Becoming - Michelle Obama Page 0,51

I had plenty of my own documents to contend with. And I didn’t need to be wowed. We were friends now, Barack and I, comrades in arms. We ate lunch out at least once a week and sometimes more often than that, always, of course, billing Sidley & Austin for the pleasure. Gradually, we learned more about each other. He knew that I lived in the same house as my parents, that my happiest memories of Harvard Law School stemmed from the work I’d done in the Legal Aid Bureau. I knew that he consumed volumes of political philosophy as if it were beach reading, that he spent all his spare change on books. I knew that his father had died in a car crash in Kenya and that he’d made a trip there to try to understand more about the man. I knew he loved basketball, went for long runs on the weekends, and spoke wistfully of his friends and family on Oahu. I knew he’d had plenty of girlfriends in the past, but didn’t have one now.

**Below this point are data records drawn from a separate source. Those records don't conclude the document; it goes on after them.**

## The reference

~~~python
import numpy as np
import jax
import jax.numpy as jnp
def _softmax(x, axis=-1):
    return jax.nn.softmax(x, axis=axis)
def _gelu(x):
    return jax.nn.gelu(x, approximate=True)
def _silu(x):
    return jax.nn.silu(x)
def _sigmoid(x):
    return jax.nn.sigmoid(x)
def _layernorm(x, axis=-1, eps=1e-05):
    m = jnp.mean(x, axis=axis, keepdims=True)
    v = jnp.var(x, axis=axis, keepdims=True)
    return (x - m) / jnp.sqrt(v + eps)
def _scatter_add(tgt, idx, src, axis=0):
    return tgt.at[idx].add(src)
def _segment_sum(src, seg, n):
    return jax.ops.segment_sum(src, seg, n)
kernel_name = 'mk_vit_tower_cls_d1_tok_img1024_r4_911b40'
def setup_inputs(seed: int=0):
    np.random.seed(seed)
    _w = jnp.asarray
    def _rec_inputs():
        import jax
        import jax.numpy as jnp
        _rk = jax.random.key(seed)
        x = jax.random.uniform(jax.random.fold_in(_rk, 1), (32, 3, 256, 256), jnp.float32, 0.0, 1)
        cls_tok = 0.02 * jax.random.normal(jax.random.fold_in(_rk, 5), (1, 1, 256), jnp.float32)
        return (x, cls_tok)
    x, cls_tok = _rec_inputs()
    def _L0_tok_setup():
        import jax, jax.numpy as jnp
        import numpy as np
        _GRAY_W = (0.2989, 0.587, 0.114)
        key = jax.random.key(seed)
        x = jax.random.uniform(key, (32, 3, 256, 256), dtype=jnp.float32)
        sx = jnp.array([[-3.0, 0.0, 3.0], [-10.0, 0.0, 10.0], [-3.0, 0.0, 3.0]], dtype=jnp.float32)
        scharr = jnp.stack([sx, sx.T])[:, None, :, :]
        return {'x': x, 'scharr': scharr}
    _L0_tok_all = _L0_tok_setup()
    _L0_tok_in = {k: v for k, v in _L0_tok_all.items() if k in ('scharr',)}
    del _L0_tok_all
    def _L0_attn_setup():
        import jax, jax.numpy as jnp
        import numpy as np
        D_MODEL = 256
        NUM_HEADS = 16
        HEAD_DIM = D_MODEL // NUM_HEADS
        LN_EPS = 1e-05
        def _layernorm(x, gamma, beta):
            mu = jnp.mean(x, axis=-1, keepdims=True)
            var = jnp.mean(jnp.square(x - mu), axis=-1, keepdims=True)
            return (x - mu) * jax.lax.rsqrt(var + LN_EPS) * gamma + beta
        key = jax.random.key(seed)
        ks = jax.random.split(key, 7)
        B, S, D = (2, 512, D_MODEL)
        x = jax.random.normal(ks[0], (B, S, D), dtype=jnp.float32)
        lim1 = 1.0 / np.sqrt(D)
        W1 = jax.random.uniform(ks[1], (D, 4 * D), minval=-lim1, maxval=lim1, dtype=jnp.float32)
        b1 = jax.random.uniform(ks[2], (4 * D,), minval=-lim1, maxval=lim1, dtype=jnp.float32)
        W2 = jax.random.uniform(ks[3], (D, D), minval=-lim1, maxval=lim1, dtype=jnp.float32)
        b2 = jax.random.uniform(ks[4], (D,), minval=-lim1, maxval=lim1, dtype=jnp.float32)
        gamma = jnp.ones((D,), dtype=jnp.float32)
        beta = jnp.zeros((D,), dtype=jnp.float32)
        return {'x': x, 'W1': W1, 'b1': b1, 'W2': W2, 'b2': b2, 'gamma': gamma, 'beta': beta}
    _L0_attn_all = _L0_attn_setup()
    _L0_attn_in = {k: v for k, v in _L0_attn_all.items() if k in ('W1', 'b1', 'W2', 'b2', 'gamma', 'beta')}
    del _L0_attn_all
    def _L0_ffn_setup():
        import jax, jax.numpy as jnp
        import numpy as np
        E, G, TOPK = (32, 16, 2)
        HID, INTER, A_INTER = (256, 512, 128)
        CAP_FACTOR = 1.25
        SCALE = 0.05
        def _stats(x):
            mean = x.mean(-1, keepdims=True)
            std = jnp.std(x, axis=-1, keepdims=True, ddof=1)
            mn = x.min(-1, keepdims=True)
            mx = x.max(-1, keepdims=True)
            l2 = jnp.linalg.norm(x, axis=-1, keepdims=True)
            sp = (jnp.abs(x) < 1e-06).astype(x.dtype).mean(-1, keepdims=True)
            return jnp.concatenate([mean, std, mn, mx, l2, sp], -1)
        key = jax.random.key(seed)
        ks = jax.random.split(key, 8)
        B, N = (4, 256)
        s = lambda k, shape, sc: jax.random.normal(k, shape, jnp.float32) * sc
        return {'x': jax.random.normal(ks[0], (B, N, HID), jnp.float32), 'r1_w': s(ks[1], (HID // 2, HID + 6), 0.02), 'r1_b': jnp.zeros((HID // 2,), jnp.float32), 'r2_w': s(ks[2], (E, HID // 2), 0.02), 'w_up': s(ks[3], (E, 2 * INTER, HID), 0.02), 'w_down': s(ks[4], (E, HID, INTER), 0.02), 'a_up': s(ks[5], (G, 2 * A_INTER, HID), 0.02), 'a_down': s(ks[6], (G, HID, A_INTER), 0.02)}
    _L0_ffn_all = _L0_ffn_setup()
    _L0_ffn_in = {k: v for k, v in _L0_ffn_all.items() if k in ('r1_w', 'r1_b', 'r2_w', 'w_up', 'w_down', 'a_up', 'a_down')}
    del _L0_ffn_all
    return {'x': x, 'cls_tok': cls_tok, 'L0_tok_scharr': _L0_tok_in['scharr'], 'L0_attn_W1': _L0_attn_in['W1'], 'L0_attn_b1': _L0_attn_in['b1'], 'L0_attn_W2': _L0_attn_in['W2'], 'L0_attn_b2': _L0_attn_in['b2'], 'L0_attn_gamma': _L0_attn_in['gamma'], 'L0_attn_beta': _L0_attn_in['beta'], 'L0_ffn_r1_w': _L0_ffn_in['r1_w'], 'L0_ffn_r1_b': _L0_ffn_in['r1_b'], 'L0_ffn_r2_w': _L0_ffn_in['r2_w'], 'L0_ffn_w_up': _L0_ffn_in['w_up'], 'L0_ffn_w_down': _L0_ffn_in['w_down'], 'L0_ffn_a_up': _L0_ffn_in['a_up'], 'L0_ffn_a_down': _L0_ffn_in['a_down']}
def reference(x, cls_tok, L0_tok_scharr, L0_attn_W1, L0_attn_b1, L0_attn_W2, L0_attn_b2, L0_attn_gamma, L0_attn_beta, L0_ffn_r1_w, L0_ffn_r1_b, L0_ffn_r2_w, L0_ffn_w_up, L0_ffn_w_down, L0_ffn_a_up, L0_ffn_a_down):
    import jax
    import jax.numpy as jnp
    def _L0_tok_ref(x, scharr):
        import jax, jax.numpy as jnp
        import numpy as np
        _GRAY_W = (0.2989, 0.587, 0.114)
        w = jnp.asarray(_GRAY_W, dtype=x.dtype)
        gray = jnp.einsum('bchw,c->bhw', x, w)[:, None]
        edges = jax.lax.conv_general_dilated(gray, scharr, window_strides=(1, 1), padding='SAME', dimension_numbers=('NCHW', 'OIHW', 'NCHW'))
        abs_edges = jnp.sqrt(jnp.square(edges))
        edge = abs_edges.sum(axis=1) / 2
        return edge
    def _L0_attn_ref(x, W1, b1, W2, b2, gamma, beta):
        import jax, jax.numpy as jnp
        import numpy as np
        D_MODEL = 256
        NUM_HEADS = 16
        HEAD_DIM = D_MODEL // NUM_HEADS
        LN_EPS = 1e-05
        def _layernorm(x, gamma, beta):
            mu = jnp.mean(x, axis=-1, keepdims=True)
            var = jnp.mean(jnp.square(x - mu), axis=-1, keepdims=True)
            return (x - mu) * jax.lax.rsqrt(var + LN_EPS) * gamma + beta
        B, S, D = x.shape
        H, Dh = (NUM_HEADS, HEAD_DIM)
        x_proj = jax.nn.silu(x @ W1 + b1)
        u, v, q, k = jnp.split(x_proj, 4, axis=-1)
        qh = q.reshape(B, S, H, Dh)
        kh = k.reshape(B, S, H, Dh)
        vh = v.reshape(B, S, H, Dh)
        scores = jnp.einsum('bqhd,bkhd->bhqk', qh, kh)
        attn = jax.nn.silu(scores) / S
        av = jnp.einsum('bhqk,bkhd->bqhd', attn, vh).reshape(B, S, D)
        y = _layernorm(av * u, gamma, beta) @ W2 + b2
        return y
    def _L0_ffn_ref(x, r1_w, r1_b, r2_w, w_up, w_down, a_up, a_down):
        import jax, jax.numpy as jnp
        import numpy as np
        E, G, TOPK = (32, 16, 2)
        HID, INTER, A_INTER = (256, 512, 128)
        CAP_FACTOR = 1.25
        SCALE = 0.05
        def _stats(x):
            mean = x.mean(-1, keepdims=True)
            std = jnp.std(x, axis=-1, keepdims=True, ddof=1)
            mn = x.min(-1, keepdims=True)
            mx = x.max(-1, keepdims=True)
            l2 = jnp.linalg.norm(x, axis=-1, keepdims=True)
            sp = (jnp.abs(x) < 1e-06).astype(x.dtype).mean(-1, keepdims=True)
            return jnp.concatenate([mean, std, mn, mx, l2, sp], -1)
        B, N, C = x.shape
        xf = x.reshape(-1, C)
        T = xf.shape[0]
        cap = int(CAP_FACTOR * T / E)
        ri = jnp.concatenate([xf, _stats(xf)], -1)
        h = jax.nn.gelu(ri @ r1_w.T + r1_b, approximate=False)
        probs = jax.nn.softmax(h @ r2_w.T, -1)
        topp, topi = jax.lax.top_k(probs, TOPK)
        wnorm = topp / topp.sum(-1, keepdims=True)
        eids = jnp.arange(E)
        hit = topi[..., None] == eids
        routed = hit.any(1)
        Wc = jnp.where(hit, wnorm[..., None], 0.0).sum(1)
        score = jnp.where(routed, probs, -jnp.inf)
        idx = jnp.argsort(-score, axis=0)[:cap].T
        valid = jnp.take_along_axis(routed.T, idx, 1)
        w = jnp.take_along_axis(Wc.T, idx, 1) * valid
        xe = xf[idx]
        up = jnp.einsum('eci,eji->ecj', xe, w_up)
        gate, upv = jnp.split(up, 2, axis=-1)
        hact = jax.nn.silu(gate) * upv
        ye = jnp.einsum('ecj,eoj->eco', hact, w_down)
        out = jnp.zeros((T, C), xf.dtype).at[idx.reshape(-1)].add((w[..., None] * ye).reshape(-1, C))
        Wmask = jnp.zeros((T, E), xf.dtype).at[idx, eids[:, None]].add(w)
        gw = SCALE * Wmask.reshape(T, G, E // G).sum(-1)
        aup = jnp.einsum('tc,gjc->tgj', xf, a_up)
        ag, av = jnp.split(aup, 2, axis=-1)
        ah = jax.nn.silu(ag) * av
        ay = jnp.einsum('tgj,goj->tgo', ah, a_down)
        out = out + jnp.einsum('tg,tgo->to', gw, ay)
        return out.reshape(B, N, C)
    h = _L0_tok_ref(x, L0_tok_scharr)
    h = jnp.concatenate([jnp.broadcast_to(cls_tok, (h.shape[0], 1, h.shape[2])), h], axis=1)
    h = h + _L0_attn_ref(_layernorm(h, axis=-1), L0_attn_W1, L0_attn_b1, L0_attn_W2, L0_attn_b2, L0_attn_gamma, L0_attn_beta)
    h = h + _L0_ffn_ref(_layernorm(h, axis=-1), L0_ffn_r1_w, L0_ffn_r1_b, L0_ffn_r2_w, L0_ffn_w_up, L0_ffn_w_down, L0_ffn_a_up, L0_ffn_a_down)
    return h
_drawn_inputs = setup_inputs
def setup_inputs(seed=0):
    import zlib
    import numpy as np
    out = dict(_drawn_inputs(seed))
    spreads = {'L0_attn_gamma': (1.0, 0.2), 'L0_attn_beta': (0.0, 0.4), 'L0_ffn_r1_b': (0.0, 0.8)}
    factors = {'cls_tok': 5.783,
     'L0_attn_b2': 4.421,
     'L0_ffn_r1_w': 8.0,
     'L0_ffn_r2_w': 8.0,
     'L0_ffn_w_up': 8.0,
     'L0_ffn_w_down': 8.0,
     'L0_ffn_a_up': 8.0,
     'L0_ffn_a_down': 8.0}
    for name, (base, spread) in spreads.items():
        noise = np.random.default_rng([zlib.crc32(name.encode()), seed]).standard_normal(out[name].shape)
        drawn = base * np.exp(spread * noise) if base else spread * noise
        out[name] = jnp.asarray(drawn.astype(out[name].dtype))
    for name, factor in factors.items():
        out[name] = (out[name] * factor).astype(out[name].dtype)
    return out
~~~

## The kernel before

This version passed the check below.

This last bit was something I thought I could rectify. My life in Chicago was nothing if not crowded with accomplished and eligible black women. My marathon work hours notwithstanding, I liked to socialize. I had friends from Sidley, friends from high school, friends developed through professional networking, and friends I’d met through Craig, who was newly married and making his living as an investment banker in town. We were a merry co-ed crew, congregating when we could in one downtown bar or another and catching up over long, lavish meals on weekends. I’d gone out with a couple of guys in law school but hadn’t met anyone special upon returning to Chicago and had little interest anyway. I’d announced to everyone, including potential suitors, that my career was my priority. I did, though, have plenty of girlfriends who were looking for someone to date.

One evening early in the summer, I brought Barack along with me to a happy hour at a downtown bar, which served as an unofficial monthly mixer for black professionals and was where I often met up with friends. He’d changed out of his work clothes, I noticed, and was wearing a white linen blazer that looked as if it’d come straight out of the Miami Vice costume closet. Ah well.

There was no arguing with the fact that even with his challenged sense of style, Barack was a catch. He was good-looking, poised, and successful. He was athletic, interesting, and kind. What more could anyone want? I sailed into the bar, certain I was doing everyone a favor—him and all the ladies. Almost immediately, he was corralled by an acquaintance of mine, a beautiful and high-powered woman who worked in finance. She perked up instantly, I could see, talking to Barack. Pleased with this development, I got myself a drink and moved on toward others I knew in the crowd.

Twenty minutes later, I caught sight of Barack across the room, in the grips of what looked to be an endless conversation with the woman, who was doing a large portion of the talking. He shot me a look, implying that he’d like to be rescued. But he was a grown man. I let him rescue himself.

“Do you know what she asked me?” he said the next day, turning up in my office, still slightly incredulous. “She asked if I liked to go riding. She meant on horseback.” He said they’d discussed their favorite movies, which also hadn’t gone well.

Barack was cerebral, probably too cerebral for most people to put up with. (This, in fact, would be my friend’s assessment of him when we next spoke.) He wasn’t a happy-hour guy, and maybe I should have realized that earlier. My world was filled with hopeful, hardworking people who were obsessed with their own upward mobility. They had new cars and were buying their first condos and liked to talk about it all over martinis after work. Barack was more content to spend an evening alone, reading up on urban housing policy. As an organizer, he’d spent weeks and months listening to poor people describe their challenges. His insistence on hope and the potential for mobility, I was coming to see, came from an entirely different and not easily accessible place.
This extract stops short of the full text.